Return, word for word, the lines of the listing below from the one with "5. Values of" through the one with "6. Are the two", and no other lines.
*-*-*
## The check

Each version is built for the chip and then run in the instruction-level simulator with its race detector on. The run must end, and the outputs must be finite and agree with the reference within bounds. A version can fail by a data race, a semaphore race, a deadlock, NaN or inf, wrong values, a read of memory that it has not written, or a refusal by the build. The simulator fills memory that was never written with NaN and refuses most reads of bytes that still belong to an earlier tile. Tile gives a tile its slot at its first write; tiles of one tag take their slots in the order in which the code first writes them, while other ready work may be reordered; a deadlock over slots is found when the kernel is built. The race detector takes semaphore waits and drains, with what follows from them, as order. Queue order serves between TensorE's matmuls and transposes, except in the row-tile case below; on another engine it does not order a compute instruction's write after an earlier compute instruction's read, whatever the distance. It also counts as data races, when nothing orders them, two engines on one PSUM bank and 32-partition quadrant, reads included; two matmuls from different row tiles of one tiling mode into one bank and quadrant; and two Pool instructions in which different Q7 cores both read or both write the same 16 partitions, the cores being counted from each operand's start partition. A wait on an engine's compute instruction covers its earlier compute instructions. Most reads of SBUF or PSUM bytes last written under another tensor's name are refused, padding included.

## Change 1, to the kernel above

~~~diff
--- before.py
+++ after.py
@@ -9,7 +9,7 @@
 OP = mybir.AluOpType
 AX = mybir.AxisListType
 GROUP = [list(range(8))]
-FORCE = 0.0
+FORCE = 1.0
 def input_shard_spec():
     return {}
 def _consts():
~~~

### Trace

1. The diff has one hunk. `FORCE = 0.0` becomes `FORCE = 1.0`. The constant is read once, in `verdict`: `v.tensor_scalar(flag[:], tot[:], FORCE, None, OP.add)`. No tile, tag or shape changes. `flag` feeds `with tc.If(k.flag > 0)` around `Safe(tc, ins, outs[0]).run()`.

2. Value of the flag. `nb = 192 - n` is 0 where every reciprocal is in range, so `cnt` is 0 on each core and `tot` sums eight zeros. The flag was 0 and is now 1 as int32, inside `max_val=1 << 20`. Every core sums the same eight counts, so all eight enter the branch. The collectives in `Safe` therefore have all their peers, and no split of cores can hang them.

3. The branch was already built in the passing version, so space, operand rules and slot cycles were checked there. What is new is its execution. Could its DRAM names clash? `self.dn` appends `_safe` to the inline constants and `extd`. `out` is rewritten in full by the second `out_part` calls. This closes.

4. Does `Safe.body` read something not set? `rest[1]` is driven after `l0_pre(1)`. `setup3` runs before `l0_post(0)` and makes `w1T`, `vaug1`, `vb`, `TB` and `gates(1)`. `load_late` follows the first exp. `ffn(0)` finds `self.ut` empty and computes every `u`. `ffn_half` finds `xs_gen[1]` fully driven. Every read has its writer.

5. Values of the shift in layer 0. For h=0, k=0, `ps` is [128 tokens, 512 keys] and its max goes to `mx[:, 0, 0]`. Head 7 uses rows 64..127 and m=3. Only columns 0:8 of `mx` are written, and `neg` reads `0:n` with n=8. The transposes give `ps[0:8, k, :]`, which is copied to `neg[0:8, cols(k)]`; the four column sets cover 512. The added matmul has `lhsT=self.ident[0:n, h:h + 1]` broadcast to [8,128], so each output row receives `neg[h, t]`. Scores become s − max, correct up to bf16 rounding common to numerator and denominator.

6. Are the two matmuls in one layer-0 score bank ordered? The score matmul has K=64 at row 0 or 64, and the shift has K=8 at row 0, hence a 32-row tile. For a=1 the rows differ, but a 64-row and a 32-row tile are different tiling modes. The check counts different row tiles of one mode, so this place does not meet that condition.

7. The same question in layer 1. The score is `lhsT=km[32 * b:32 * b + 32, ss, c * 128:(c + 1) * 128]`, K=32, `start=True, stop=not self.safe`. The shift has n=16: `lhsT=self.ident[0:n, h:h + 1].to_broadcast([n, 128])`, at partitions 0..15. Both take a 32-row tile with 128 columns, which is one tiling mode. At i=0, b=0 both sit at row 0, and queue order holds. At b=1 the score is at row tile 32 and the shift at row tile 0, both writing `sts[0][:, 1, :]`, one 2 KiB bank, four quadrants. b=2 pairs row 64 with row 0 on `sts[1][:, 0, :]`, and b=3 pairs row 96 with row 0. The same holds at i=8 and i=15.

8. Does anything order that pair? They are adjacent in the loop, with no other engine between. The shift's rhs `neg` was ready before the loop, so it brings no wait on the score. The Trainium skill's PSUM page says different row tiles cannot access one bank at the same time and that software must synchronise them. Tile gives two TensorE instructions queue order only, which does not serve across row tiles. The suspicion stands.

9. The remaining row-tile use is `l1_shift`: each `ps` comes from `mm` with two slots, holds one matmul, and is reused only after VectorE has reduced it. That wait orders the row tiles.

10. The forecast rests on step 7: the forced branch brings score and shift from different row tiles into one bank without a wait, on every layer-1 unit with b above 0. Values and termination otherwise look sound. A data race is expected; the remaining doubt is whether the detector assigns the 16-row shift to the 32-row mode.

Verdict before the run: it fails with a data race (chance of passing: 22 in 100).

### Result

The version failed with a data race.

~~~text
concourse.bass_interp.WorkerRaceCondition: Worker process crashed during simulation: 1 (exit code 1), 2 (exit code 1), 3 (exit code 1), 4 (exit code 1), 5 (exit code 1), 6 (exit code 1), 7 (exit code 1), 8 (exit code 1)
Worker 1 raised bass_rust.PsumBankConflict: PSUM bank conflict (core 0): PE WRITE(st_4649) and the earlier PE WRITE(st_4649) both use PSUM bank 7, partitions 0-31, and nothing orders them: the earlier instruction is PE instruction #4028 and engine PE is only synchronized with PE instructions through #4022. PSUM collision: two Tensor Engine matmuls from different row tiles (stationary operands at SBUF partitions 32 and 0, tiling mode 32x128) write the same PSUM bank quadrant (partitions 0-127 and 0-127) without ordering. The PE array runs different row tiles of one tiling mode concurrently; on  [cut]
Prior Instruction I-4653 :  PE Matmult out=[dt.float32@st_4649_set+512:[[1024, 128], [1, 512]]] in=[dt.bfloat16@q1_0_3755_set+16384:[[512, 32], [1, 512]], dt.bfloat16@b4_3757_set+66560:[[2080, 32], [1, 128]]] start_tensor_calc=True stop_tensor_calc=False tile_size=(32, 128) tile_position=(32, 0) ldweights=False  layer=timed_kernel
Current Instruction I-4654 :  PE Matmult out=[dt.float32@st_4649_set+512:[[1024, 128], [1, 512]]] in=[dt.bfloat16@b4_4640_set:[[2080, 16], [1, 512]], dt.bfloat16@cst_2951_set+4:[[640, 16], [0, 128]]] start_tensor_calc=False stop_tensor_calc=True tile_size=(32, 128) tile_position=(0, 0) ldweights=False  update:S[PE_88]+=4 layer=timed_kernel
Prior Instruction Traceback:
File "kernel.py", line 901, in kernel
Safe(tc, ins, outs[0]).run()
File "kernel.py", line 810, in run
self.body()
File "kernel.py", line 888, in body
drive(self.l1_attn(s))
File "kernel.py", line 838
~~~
*-*-*
Solution to this task:
5. Values of the shift in layer 0. For h=0, k=0, `ps` is [128 tokens, 512 keys] and its max goes to `mx[:, 0, 0]`. Head 7 uses rows 64..127 and m=3. Only columns 0:8 of `mx` are written, and `neg` reads `0:n` with n=8. The transposes give `ps[0:8, k, :]`, which is copied to `neg[0:8, cols(k)]`; the four column sets cover 512. The added matmul has `lhsT=self.ident[0:n, h:h + 1]` broadcast to [8,128], so each output row receives `neg[h, t]`. Scores become s − max, correct up to bf16 rounding common to numerator and denominator.

6. Are the two matmuls in one layer-0 score bank ordered? The score matmul has K=64 at row 0 or 64, and the shift has K=8 at row 0, hence a 32-row tile. For a=1 the rows differ, but a 64-row and a 32-row tile are different tiling modes. The check counts different row tiles of one mode, so this place does not meet that condition.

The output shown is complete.